*** Information supplied

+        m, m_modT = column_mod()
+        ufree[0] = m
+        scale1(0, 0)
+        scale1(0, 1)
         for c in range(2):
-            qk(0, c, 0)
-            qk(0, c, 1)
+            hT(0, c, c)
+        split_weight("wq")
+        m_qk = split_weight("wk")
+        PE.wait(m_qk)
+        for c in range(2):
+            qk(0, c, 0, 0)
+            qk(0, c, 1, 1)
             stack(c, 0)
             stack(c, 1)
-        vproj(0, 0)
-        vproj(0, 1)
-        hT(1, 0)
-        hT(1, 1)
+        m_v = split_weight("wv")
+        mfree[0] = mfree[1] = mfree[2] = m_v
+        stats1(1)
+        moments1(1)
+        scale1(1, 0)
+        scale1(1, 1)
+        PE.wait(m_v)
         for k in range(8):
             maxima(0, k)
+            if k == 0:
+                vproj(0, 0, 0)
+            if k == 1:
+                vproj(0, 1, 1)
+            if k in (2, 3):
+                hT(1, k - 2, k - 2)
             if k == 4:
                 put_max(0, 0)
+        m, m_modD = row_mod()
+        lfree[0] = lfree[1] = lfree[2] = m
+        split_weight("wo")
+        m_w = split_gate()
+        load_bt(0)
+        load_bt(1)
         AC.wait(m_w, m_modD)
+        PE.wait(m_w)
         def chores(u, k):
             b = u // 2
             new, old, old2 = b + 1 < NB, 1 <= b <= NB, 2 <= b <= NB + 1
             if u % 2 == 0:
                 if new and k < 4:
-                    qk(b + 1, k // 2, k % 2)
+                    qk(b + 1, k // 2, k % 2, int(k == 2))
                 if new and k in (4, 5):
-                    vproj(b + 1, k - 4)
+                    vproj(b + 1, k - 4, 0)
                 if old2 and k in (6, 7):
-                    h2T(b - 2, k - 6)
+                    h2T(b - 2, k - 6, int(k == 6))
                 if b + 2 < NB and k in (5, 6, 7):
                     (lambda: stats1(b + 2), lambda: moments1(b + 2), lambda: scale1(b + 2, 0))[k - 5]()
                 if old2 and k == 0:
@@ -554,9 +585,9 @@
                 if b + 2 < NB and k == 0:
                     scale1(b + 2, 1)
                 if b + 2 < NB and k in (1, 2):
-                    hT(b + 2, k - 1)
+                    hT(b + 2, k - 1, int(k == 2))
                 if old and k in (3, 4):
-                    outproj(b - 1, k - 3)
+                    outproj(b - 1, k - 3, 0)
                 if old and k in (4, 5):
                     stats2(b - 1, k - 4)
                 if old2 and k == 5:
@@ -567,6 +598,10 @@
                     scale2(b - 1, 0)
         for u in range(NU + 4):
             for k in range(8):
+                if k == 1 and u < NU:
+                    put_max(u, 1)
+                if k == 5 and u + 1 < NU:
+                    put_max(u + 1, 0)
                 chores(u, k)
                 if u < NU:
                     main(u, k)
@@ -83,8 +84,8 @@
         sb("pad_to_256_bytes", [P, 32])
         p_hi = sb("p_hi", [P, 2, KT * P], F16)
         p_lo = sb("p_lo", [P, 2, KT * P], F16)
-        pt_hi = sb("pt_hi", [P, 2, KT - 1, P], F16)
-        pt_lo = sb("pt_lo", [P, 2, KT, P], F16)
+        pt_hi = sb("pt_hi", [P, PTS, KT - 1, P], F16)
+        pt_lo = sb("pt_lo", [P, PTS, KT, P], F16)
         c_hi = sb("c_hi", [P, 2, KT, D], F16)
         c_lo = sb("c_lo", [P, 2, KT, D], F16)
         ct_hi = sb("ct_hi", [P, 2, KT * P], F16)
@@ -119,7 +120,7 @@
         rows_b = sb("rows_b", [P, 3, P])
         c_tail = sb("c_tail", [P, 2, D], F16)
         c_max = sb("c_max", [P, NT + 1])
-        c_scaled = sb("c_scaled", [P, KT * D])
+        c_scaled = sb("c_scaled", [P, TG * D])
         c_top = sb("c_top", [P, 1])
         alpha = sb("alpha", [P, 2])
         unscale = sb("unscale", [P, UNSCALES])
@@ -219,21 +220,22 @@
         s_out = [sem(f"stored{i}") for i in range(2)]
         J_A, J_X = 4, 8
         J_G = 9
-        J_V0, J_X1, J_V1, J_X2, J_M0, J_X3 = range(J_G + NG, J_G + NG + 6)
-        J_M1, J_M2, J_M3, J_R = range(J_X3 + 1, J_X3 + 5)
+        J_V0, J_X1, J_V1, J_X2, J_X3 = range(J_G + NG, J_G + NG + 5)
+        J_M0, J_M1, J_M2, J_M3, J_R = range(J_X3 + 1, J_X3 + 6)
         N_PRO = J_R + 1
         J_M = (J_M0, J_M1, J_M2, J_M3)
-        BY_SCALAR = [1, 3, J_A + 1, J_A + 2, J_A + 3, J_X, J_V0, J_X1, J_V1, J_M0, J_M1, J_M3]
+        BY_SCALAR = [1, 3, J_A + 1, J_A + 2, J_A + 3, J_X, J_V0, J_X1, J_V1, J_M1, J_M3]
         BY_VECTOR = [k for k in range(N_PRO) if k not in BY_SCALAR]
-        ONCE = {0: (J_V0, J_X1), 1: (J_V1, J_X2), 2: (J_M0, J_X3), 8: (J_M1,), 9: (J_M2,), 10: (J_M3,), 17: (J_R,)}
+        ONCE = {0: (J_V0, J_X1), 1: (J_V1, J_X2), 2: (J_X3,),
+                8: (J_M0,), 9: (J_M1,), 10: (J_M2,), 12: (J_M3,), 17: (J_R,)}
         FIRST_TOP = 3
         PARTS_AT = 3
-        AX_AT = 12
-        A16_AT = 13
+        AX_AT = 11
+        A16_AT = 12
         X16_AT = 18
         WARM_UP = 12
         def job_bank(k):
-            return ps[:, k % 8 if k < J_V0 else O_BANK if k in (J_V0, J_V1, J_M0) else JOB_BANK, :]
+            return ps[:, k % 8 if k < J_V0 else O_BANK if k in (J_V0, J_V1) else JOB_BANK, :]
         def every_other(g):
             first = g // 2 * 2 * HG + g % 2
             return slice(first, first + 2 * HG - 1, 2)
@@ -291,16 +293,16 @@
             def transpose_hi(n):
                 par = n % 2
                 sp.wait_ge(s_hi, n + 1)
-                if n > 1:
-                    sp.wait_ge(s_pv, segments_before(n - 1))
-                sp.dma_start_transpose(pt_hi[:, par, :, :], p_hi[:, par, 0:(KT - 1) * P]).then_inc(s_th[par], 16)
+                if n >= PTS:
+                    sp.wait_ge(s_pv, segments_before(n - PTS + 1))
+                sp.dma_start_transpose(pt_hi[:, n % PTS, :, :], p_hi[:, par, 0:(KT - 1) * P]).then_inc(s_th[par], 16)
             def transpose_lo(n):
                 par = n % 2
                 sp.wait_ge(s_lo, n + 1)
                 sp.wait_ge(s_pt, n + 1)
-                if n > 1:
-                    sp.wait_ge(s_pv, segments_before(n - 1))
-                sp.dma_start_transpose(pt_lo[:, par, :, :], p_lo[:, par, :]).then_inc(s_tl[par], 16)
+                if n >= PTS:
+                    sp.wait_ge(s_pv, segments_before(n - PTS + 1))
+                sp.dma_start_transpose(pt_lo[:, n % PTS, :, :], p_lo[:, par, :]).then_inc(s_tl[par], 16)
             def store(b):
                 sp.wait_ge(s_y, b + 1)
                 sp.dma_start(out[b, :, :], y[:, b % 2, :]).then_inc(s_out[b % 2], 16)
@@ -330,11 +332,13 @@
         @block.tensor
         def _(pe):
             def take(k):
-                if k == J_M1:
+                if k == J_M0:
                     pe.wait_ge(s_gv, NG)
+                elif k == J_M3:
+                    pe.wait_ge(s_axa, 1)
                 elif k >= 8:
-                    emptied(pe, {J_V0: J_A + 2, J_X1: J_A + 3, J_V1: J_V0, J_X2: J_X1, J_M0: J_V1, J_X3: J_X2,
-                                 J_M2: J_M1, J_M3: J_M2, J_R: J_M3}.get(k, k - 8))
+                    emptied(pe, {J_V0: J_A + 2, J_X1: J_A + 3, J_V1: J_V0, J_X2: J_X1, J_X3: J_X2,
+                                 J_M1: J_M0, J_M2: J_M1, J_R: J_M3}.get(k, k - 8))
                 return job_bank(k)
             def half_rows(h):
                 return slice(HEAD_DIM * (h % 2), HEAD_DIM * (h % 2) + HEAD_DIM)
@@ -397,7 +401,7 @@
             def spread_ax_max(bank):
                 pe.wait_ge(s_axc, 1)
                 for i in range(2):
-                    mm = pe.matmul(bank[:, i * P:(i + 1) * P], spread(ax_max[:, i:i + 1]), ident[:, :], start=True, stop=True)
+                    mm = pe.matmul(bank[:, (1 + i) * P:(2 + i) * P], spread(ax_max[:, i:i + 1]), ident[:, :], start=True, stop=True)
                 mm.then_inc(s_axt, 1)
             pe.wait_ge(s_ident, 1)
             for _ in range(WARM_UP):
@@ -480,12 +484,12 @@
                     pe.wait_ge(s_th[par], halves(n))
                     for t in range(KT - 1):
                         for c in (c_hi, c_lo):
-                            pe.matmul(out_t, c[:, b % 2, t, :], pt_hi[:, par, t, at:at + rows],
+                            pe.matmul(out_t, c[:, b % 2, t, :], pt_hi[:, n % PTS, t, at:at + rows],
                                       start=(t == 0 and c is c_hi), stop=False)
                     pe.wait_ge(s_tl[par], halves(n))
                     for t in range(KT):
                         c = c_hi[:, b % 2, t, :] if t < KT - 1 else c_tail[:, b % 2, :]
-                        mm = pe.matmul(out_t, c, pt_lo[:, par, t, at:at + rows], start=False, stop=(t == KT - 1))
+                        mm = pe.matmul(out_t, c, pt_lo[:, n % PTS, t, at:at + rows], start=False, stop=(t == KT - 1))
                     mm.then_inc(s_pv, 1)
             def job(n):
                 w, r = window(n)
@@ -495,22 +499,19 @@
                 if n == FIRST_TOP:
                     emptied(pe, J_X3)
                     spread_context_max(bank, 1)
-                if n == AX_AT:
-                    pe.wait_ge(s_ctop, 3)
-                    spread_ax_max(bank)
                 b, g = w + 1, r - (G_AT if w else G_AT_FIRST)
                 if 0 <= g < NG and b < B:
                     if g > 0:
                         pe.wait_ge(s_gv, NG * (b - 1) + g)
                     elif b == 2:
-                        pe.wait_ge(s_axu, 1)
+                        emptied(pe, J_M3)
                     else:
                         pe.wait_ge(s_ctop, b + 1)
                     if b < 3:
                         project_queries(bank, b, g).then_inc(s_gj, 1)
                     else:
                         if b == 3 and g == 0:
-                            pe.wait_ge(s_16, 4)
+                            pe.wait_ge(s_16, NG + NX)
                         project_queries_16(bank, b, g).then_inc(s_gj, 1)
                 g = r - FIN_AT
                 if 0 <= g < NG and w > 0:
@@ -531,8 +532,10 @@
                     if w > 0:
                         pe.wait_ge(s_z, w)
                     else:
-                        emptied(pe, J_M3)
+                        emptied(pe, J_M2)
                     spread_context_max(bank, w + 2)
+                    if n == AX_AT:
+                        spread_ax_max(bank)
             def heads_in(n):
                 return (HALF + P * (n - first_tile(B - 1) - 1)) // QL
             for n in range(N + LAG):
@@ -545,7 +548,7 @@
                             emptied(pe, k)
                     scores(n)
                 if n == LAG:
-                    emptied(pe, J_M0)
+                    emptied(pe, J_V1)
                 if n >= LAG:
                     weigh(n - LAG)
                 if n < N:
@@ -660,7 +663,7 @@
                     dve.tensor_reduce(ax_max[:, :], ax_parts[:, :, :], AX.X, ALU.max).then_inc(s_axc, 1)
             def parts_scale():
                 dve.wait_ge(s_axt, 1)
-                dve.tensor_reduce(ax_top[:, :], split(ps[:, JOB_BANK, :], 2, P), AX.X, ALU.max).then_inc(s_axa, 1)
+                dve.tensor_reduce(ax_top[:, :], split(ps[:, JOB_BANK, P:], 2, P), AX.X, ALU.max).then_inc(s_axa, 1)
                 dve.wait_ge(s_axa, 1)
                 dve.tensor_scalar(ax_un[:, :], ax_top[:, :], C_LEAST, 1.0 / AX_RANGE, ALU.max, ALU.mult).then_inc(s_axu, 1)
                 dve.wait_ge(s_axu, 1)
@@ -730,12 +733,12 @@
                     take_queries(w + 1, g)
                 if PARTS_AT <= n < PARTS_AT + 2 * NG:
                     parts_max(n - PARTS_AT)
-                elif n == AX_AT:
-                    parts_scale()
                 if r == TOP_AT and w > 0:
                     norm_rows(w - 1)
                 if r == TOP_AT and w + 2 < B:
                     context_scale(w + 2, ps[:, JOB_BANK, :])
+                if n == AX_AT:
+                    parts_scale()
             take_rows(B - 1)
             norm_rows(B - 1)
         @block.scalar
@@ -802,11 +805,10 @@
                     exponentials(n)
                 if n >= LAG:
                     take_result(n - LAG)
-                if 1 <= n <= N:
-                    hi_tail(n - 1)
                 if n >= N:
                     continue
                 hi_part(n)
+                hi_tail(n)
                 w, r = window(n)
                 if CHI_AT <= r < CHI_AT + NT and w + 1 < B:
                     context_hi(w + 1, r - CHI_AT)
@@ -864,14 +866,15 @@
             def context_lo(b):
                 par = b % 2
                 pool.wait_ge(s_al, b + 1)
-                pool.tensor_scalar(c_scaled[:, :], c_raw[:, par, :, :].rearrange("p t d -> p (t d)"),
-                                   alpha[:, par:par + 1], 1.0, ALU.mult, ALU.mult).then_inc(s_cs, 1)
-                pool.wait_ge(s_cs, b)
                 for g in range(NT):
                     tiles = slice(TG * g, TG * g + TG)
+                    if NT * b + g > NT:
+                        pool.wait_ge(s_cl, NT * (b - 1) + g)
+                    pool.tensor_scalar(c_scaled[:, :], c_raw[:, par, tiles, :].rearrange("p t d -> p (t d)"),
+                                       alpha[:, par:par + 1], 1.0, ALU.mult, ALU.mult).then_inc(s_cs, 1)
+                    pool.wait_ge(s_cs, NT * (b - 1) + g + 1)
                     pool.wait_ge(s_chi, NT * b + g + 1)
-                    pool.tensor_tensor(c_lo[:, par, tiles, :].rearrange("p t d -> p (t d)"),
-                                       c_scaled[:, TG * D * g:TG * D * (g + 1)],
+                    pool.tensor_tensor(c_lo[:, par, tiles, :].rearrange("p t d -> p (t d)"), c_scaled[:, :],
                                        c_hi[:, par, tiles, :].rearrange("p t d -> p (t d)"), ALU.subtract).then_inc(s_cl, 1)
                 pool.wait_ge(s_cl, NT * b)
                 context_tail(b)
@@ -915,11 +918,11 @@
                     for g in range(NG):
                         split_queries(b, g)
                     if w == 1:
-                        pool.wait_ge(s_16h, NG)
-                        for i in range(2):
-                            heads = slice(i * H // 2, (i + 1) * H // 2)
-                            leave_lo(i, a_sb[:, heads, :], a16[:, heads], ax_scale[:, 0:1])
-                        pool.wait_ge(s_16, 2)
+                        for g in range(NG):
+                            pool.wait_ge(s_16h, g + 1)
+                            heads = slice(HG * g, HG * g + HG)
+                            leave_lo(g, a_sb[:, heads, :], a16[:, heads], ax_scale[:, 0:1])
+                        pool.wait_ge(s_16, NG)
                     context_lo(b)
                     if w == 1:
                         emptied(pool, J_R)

******

Problem details:
Copy all the lines above that hold the string "alpha".

Response:
         alpha = sb("alpha", [P, 2])
-                                   alpha[:, par:par + 1], 1.0, ALU.mult, ALU.mult).then_inc(s_cs, 1)
+                                       alpha[:, par:par + 1], 1.0, ALU.mult, ALU.mult).then_inc(s_cs, 1)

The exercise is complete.